C1 Advanced is proof of high-level achievement in English and is designed for learners preparing for university or professional life. It is focused on Level C1 of the Common European Framework of Reference for Languages (CEFR).
C1 Advanced is one of the examinations in Cambridge English Qualifications – a path for improving language skills. Each Cambridge English Qualification targets a particular level of the CEFR, and they work together to create an effective learning journey.
C1 Advanced (previously known as the Certificate in Advanced English (CAE) and Cambridge English: Advanced), was developed in response to feedback from language centres that there was too great a gap between the qualifications now known as B2 First and C2 Proficiency.
C1 Advanced was designed to allow learners to gain certification for advanced levels of English suitable for use in academic and professional life and was developed using a socio-cognitive approach – that is, it encourages languages skills for use in real-life situations.
Following the launch of the exam, the qualification has been continuously updated to reflect changes in language teaching and assessment. The most recent updates took place in 2015. The main differences are: the overall exam is now 45 minutes shorter; there are four exam papers, instead of five; the Reading and Use of English papers have been combined into a single paper, and there are some new testing focuses and task types. Further information can be found in the revised Exam Specification.
C1 Advanced is made up of four exam papers, which cover all the key language skills (Reading and Use of Language, Writing, Listening and Speaking).
The Speaking paper is taken face-to-face. Candidates have the choice of taking the Reading and Use of English paper, Writing paper and Listening paper on either a computer or on paper.
1. Reading and Use of English (1 hour 30 minutes) The Reading and Use of English paper has eight parts and 56 questions. The paper contains texts totalling approximately 3,000 to 3,500 words and candidates are expected to be able to understand texts taken from a range of sources such as short stories, novels, magazines, newspapers and internet articles.

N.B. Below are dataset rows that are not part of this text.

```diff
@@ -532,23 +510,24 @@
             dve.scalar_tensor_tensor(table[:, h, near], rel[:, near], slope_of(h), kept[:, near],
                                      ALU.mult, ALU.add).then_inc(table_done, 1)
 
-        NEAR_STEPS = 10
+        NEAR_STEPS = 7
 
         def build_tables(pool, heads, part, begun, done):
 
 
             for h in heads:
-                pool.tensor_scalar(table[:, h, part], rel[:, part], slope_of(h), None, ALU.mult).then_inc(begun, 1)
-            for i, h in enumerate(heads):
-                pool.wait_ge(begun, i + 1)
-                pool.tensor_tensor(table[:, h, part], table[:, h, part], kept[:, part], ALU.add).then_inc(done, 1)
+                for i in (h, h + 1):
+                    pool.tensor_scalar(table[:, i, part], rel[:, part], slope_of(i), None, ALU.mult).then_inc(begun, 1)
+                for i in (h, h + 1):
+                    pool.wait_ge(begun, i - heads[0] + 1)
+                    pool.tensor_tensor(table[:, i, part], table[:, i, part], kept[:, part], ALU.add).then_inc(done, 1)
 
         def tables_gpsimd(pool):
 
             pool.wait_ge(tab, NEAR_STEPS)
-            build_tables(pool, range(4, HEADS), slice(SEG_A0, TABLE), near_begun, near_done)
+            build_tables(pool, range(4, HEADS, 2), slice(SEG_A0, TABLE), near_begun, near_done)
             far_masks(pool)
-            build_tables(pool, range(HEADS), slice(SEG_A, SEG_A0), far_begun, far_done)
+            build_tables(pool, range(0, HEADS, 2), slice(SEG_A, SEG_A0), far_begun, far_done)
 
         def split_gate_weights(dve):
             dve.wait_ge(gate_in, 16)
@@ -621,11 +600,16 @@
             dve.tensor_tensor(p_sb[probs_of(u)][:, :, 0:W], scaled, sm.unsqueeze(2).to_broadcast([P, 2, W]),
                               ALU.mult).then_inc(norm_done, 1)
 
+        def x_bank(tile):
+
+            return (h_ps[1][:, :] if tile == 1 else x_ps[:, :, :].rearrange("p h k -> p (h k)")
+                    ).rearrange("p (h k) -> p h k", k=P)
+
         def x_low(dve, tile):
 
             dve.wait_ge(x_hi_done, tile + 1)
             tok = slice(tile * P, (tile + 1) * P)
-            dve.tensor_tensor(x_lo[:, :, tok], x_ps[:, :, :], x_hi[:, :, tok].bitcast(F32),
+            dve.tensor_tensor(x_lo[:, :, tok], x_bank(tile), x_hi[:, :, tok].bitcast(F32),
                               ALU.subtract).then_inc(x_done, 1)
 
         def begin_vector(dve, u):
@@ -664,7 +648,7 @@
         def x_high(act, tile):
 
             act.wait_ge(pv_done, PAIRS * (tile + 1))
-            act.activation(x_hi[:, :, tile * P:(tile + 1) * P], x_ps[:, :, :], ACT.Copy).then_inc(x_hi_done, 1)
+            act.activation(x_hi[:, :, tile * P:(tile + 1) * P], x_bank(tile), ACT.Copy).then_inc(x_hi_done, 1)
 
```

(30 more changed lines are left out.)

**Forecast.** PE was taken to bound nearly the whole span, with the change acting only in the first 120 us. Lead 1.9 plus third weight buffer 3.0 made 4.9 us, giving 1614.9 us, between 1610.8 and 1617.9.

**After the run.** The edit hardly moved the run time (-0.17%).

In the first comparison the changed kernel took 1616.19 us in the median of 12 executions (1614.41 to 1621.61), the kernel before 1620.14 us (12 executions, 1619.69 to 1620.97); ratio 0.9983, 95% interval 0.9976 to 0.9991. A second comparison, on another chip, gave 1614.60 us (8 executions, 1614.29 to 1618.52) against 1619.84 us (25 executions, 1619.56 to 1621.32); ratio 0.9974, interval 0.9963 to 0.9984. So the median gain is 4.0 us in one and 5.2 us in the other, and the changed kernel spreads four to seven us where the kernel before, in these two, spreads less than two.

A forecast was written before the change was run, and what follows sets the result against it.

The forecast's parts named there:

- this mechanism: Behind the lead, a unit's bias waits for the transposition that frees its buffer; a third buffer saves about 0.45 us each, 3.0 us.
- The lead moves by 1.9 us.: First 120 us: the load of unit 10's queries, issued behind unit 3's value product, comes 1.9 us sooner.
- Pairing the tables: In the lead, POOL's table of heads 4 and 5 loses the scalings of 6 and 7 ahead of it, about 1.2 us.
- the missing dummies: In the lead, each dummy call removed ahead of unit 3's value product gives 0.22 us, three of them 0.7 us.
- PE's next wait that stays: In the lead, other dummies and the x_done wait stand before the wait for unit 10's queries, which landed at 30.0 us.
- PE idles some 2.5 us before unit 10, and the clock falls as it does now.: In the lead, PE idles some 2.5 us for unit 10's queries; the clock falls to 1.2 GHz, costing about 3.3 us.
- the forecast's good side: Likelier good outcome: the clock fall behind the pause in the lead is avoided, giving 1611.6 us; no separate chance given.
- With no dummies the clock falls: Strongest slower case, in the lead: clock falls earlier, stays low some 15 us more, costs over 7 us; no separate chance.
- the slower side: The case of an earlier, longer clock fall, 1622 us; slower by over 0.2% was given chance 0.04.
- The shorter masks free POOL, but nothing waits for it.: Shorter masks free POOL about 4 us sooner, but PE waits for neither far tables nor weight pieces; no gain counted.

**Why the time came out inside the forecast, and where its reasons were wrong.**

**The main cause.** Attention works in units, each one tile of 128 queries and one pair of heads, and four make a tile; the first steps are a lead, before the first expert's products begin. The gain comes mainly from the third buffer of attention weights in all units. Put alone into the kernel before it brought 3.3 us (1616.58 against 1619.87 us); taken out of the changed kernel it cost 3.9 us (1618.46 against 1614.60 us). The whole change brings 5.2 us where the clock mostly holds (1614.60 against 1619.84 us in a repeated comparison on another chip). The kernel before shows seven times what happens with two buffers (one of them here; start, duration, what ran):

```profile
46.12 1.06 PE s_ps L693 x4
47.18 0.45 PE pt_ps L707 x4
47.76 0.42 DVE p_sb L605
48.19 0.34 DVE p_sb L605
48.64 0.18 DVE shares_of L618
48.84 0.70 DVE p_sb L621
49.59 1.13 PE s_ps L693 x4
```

Parts 1 to 3 involve completing gaps in a text (i.e. choosing/forming the correct word for each gap). These questions test knowledge of vocabulary and grammar.
Each question in Part 4 has a sentence and a ‘key’ word, which must be used to complete a second sentence so that it has the same meaning as the first sentence. These key word transformations test grammar, vocabulary and collocation.
Part 5 involves answering multiple-choice questions about a text, with candidates expected to be able to read a text for detail, opinion, tone, purpose, main idea, implication and attitude.
Part 6 has four short texts and cross-text multiple-matching questions, with candidates expected to understand and compare opinions and attitudes across texts.
Part 7 involves choosing paragraphs to fill the gaps in a text, with candidates expected to demonstrate understanding of the structure and development of a text.
Part 8 has a text or several short texts and a series of multiple-matching questions, with candidates expected to demonstrate reading for specific information, detail, opinion and attitude.
2. Writing (1 hour 30 minutes)
The Writing paper has two parts. Candidates are assessed using the following criteria: Content, Communicative Achievement, Organisation, and Language.
The first part is compulsory and involves writing an essay in response to an input text. The input texts might include articles, leaflets, notices and formal or informal letters.
In the second part, candidates must choose one of three writing tasks. These might include writing a letter, proposal, report or review.
3. Listening (approximately 40 minutes)
The Listening paper has 30 questions, which include listening to short extracts, a long monologue, an interview or discussion, and short monologues on a particular theme.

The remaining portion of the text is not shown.